__Work task__.
Working through the entries below, find how many lines include the string "issues"; give only that number.

Entries taken from a collection:

......

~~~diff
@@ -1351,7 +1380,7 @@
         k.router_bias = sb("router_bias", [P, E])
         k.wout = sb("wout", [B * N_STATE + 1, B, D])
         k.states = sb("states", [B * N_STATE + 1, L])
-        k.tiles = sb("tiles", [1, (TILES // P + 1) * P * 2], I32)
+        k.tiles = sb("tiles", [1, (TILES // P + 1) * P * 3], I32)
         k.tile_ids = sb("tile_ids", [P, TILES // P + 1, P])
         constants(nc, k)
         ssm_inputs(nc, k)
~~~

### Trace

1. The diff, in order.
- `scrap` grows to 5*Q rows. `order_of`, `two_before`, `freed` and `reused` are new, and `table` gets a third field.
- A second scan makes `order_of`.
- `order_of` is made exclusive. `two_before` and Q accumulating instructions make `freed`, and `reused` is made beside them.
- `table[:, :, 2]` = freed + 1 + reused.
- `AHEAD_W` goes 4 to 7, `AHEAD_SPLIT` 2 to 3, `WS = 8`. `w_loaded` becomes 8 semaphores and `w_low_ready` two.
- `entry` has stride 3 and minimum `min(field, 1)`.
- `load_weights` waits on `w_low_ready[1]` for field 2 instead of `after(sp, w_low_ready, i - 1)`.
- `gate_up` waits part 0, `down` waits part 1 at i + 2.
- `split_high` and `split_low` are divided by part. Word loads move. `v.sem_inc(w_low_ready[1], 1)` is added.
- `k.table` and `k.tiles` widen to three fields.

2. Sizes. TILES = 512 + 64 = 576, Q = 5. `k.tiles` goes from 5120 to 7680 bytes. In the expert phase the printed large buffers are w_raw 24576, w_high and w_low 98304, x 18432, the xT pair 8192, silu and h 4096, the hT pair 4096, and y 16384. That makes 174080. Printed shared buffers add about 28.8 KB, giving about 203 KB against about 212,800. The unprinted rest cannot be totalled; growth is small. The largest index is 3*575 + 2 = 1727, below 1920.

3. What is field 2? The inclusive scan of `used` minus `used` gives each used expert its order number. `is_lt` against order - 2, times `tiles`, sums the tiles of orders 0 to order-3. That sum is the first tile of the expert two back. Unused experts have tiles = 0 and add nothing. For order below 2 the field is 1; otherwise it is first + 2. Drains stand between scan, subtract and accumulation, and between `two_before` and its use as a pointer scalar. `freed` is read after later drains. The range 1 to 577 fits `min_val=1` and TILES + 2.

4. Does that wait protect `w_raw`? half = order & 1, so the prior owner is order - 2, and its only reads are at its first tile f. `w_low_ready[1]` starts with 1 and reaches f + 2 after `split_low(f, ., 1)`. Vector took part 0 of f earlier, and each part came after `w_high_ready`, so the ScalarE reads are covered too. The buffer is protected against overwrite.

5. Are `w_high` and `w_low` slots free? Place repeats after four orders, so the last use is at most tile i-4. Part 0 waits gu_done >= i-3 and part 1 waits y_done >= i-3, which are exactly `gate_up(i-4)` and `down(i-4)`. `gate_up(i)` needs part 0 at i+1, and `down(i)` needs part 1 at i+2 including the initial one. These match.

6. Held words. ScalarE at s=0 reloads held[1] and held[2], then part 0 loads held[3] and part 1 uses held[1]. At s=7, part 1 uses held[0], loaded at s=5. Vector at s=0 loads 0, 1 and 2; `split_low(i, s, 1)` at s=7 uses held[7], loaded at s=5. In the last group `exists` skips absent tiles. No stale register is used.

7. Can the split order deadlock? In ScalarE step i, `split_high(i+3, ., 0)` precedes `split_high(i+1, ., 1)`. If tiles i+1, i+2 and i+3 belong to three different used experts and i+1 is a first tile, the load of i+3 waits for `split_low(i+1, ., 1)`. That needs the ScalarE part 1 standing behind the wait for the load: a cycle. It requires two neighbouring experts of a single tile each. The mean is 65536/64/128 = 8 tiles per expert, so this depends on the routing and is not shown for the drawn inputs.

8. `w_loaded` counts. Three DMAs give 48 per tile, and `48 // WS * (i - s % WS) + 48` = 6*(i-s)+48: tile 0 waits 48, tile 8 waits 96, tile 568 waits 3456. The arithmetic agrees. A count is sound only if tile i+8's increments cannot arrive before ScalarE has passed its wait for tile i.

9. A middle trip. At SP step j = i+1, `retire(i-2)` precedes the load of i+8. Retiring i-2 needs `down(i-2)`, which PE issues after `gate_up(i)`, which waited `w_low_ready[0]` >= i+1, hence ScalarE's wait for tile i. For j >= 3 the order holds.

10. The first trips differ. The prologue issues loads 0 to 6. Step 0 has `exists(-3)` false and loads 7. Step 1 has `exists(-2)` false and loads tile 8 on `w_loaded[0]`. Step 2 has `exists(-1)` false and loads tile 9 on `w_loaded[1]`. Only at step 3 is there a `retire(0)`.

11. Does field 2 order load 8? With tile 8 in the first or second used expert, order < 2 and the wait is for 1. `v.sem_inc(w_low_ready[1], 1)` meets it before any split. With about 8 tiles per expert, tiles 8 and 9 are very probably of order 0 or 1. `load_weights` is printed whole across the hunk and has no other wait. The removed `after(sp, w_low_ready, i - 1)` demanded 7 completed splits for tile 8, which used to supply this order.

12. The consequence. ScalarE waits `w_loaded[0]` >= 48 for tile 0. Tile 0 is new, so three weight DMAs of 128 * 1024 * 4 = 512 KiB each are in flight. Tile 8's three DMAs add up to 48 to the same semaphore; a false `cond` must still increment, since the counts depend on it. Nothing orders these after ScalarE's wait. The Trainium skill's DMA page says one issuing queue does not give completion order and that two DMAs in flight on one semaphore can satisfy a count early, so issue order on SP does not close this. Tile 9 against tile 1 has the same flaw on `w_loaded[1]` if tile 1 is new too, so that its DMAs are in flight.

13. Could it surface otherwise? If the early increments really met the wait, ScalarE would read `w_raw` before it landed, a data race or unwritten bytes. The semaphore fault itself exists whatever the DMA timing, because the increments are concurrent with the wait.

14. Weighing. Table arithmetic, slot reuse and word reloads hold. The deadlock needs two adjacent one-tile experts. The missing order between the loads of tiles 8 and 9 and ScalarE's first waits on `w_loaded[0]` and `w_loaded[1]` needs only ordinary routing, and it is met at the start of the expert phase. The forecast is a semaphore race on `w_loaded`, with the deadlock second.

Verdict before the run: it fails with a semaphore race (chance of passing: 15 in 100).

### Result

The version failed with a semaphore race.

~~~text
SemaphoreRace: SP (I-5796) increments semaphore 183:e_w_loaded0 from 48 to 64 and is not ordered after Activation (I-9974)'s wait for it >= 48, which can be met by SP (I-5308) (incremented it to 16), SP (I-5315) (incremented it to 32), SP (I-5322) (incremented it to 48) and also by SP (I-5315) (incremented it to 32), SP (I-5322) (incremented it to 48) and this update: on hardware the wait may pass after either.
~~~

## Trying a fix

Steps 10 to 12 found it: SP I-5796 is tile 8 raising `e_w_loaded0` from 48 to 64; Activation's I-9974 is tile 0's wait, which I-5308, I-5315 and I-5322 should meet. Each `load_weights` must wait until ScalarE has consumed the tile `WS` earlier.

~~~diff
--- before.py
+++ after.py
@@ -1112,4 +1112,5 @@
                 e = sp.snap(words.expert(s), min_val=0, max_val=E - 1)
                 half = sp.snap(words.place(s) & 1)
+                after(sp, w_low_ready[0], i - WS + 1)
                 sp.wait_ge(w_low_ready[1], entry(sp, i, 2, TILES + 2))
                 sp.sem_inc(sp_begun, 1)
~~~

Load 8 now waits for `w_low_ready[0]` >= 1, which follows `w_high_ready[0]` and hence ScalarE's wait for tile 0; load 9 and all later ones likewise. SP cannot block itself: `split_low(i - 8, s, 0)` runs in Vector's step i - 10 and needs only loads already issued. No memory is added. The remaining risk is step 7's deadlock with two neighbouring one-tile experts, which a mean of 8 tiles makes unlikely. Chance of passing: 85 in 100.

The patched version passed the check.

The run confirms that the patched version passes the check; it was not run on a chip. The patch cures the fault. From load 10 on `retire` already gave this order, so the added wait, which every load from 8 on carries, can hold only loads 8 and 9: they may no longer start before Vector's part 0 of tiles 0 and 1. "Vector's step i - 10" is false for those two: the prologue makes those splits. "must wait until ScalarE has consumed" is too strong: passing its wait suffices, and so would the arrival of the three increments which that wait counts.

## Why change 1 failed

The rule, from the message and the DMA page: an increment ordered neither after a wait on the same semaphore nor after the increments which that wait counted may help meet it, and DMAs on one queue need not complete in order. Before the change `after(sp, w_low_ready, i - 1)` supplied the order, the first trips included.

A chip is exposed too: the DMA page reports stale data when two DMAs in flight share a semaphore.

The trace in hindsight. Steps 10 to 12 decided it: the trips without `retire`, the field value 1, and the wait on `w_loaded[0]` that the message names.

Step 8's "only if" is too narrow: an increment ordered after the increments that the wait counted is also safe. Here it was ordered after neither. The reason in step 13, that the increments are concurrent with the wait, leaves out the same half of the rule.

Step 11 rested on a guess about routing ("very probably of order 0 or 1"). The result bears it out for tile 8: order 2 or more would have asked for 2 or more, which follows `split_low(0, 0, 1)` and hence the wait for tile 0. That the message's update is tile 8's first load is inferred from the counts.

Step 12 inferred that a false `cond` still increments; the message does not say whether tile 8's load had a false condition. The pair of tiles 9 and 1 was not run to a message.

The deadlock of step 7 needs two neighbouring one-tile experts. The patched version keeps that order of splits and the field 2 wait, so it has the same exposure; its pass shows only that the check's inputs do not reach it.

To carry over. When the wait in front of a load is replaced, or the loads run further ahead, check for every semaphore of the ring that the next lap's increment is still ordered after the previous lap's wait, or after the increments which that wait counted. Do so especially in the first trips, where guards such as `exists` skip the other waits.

......

__Task result__.
2